Here’s how it works. Once the debris is picked up at curbsde it is taken to the city’s Temporary Debris Management Site where it is ground into mulch. But because Key West is just about built out, there is nowhere to put the mulch. Instead, from there the mulch must be trucked at a cost of $17.75 per cubic yard 125 miles to a landfill on the mainland just south of Homestead, Fla. Here’s the math on that. Let’s say the truck holds 75 cubic yards in the front and 65 cubic yards in its trailer. Ashbritt would be paid $2,485 per load with the trucker receiving about 85 percent of that payment or about $2,112 per trip up and back U.S.1. An owner-driver could make the trip on an average twice a day, although some trucking companies used tag-team drivers so they could operate virtually around the clock, enjoying also the easier and more economical traffic flows on the narrow road in the middle of the night.
Of that $2,485 payment, if the paperwork is kept to FEMA standards, all but $621.25 will be reimbursed to Key West by the federal government.

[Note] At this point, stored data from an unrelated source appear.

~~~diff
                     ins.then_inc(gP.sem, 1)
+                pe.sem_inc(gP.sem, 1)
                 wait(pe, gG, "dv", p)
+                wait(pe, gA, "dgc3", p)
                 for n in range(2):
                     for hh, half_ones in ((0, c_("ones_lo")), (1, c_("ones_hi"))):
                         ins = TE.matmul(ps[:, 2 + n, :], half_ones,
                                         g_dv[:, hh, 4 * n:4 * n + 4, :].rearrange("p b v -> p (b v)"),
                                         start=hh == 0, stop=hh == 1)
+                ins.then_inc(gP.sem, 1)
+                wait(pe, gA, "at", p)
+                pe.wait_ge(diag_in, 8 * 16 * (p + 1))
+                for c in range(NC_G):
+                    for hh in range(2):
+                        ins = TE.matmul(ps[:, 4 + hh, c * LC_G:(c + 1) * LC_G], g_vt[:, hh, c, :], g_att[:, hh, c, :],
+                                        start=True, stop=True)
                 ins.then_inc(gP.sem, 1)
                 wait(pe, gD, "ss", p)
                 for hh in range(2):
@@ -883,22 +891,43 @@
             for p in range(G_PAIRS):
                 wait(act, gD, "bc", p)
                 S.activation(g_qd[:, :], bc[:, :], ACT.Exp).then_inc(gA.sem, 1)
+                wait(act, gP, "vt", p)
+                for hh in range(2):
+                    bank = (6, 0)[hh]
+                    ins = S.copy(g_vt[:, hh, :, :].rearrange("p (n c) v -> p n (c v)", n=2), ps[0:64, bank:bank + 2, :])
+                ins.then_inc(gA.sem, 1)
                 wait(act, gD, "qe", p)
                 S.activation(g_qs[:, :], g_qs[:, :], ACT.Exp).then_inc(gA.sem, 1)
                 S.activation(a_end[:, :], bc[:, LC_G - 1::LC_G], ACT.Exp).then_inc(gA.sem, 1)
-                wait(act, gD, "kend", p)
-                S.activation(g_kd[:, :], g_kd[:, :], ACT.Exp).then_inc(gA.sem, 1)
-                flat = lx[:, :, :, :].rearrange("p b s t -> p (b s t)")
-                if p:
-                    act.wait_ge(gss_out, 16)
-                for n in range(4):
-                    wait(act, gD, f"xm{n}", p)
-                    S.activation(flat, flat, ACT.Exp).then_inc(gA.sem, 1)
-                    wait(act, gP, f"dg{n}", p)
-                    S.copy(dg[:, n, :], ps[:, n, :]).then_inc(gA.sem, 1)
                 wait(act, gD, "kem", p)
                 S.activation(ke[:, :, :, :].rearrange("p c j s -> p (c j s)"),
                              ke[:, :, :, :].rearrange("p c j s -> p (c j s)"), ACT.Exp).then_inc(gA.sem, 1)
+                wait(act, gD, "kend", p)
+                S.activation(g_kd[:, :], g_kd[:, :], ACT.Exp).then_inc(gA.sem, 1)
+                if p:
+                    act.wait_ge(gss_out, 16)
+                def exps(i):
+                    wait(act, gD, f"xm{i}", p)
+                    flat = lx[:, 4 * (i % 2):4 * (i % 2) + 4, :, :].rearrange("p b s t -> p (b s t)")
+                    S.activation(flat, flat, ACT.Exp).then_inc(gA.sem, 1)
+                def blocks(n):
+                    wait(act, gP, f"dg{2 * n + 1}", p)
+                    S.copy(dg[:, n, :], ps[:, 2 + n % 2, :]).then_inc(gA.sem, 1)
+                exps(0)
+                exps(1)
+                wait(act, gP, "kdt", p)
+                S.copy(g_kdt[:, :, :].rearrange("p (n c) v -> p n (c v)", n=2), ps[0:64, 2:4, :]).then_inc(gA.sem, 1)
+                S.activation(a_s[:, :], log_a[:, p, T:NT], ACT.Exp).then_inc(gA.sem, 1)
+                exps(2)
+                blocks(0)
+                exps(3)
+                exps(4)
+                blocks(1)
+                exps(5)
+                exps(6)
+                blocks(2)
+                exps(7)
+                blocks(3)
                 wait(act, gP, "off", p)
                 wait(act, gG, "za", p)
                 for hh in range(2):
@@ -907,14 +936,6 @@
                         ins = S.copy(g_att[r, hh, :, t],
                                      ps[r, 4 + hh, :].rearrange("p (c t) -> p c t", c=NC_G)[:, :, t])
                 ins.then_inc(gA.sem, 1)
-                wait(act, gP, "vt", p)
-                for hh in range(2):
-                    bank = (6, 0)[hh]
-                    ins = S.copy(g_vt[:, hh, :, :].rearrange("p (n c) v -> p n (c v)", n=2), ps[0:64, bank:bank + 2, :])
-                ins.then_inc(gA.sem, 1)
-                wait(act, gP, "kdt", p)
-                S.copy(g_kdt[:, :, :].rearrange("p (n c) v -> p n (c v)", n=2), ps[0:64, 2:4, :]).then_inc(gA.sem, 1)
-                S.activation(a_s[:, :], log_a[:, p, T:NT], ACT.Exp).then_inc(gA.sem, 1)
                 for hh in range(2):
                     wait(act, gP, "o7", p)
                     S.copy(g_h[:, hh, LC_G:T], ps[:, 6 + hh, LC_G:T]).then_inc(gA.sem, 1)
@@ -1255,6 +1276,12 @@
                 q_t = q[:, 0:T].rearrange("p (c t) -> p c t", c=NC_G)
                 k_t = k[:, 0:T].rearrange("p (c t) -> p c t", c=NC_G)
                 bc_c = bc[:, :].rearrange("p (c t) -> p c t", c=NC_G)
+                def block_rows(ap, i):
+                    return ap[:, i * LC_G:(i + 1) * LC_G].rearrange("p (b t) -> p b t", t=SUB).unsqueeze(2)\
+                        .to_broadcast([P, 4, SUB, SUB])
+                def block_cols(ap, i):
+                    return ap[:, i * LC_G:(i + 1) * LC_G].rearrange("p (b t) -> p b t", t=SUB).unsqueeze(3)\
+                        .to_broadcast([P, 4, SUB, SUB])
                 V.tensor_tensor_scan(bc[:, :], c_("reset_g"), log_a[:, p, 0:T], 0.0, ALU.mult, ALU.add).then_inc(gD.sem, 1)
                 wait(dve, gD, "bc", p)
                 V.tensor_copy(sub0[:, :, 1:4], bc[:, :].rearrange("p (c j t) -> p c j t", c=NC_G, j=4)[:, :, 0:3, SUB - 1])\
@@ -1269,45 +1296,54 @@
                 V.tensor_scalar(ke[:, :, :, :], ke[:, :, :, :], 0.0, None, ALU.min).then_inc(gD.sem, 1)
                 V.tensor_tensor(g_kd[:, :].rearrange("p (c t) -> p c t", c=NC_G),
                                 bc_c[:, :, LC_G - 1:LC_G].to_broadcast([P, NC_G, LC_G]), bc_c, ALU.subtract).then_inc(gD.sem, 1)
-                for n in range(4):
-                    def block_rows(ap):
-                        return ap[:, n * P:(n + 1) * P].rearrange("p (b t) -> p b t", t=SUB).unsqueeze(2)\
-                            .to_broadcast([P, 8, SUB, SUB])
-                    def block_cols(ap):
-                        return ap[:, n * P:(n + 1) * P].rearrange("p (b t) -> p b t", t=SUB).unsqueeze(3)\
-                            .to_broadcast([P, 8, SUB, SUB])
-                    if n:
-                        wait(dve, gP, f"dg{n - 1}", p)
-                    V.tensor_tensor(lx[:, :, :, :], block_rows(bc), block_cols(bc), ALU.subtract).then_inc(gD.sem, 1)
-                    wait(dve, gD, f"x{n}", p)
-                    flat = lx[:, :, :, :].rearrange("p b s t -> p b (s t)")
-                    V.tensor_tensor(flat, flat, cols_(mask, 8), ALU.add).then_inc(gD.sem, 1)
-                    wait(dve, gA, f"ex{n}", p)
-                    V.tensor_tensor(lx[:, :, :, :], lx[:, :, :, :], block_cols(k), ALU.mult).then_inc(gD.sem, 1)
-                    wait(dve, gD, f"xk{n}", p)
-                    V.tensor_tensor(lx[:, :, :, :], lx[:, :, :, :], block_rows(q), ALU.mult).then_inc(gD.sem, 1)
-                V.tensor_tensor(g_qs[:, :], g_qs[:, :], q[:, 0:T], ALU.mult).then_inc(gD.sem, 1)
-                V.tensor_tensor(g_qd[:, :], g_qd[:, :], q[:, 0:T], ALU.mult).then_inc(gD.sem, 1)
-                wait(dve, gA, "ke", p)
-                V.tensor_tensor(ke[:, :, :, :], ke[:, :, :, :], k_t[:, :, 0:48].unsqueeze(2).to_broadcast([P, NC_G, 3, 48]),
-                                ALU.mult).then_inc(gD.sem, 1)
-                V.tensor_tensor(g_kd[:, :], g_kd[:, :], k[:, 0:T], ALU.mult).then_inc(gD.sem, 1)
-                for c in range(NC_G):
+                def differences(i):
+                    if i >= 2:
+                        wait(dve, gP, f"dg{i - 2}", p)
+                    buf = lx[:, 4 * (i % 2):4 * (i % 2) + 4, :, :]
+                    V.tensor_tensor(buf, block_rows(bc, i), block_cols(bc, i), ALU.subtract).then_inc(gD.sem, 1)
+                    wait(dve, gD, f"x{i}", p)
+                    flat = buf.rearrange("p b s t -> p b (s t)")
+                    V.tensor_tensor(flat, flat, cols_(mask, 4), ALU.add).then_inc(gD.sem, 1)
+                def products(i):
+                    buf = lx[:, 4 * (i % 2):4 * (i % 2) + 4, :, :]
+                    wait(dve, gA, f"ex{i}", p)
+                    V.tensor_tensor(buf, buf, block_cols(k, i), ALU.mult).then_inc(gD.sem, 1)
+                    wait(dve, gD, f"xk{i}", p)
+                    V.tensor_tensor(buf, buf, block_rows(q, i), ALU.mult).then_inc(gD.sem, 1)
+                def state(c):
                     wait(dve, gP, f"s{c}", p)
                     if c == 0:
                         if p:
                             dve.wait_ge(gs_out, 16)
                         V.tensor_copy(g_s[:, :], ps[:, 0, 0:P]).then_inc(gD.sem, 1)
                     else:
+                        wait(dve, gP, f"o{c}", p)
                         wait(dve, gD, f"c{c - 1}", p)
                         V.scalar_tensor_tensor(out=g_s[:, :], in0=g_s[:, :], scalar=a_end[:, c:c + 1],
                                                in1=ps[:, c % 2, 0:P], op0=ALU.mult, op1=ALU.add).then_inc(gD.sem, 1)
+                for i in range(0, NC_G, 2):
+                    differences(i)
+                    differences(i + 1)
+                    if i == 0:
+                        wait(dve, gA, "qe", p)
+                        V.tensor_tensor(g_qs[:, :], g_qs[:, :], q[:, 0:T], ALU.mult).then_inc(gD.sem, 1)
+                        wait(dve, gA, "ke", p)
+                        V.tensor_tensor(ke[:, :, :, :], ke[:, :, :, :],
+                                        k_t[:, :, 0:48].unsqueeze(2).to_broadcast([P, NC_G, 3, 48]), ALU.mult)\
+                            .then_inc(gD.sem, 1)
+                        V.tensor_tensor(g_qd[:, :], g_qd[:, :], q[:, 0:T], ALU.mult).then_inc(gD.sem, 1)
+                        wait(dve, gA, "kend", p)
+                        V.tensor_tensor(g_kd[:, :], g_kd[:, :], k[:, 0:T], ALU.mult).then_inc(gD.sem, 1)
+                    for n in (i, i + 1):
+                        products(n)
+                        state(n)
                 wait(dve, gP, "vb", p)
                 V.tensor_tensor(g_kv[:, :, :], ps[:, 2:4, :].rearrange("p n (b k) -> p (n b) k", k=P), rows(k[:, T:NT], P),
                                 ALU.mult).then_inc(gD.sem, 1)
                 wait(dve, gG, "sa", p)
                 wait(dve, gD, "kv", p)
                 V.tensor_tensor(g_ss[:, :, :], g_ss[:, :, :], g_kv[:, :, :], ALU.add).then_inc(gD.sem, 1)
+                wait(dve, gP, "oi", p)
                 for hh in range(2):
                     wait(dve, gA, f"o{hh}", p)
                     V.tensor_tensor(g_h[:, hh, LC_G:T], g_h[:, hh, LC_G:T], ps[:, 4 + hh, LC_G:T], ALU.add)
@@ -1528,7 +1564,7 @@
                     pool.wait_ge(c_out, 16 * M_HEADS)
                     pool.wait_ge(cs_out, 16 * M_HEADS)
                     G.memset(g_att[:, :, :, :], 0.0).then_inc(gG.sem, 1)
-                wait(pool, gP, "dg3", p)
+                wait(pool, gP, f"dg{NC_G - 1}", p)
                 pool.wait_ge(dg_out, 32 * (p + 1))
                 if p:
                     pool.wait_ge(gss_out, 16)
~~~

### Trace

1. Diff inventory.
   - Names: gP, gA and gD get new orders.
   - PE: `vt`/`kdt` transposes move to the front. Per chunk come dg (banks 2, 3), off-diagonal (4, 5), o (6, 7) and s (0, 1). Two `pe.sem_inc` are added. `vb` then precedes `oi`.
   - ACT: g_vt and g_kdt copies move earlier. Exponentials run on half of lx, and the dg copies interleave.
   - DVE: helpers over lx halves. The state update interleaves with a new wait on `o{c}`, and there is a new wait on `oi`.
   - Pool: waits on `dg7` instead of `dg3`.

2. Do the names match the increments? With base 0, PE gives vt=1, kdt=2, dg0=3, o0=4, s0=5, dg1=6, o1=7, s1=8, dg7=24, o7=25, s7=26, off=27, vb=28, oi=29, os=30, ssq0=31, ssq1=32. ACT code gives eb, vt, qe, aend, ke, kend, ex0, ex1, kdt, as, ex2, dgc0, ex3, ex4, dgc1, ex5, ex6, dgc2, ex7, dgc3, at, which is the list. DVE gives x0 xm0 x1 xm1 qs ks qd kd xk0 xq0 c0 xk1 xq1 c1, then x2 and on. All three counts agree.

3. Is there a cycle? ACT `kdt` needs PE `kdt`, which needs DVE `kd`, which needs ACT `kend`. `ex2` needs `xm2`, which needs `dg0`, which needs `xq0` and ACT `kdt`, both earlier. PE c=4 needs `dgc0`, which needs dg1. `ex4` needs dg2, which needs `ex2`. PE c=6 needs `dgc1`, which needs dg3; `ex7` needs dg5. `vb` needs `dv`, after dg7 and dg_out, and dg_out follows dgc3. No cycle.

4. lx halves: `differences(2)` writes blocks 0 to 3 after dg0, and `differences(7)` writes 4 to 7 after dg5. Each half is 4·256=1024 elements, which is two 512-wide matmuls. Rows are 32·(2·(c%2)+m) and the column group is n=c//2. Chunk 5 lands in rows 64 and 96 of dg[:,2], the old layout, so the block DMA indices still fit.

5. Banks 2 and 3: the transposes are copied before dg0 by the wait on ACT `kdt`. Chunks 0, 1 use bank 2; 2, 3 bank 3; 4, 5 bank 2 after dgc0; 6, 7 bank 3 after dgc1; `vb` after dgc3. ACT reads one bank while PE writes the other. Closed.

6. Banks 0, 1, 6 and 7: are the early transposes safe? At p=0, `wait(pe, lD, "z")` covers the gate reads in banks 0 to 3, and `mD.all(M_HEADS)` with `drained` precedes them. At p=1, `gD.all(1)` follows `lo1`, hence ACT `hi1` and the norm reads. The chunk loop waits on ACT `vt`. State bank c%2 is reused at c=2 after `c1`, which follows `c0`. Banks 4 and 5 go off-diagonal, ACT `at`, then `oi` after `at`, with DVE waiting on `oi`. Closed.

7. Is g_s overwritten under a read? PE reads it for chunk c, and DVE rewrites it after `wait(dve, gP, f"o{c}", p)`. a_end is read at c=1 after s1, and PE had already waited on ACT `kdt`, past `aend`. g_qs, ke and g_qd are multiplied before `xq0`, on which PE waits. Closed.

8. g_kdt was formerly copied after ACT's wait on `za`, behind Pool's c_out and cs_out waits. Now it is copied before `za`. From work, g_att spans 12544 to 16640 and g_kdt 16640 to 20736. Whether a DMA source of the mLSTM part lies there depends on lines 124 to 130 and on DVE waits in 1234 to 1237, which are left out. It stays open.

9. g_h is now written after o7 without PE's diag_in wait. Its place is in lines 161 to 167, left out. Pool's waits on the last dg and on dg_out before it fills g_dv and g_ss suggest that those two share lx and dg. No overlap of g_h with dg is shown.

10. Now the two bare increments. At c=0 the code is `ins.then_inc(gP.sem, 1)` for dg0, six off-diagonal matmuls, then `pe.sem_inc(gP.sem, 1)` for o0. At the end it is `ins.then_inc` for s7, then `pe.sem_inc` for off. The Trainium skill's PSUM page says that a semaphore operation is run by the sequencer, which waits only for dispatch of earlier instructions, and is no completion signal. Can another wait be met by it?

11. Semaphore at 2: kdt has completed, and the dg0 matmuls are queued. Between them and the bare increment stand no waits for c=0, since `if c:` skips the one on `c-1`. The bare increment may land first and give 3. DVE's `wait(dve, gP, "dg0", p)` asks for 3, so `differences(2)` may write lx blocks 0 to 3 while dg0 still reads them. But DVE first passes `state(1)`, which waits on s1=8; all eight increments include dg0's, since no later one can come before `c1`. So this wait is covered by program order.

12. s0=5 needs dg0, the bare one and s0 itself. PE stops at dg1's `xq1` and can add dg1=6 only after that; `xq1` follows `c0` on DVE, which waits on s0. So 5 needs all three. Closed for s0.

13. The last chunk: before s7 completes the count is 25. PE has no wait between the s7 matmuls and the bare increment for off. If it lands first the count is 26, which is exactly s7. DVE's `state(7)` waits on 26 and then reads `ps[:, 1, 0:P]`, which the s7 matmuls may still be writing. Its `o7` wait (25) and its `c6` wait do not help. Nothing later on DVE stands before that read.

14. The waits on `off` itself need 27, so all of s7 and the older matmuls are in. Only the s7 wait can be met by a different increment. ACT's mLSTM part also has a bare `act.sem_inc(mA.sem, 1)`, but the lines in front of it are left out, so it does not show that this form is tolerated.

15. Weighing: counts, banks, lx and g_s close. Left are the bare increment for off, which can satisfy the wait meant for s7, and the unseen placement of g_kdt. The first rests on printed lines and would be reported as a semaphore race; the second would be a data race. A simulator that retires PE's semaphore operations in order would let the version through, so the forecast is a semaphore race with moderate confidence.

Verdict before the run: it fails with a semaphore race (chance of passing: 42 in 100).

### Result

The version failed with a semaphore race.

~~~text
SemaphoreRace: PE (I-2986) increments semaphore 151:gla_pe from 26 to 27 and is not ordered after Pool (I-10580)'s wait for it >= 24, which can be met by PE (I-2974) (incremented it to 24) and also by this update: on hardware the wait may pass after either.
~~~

The State of Florida hasn’t yet said if they’ll pick up the $621.25, e.g. the remaining 25 percent.
One trucker — in from Alabama to help with the Collier County, Fla., clean-up — told me last week, “Yeah, this work’s OK … better than clearing land. I’m netting about $2,000 a day. But if my truck hadn’t broke down I could have been working in Key West. My buddy got there in time. He’s making $50,000 a week.”
At that rate a trucker could pay for a new rig in three to four weeks. And have a few dollars left over for steak and beer.
It’s been a good year for the grapple guys.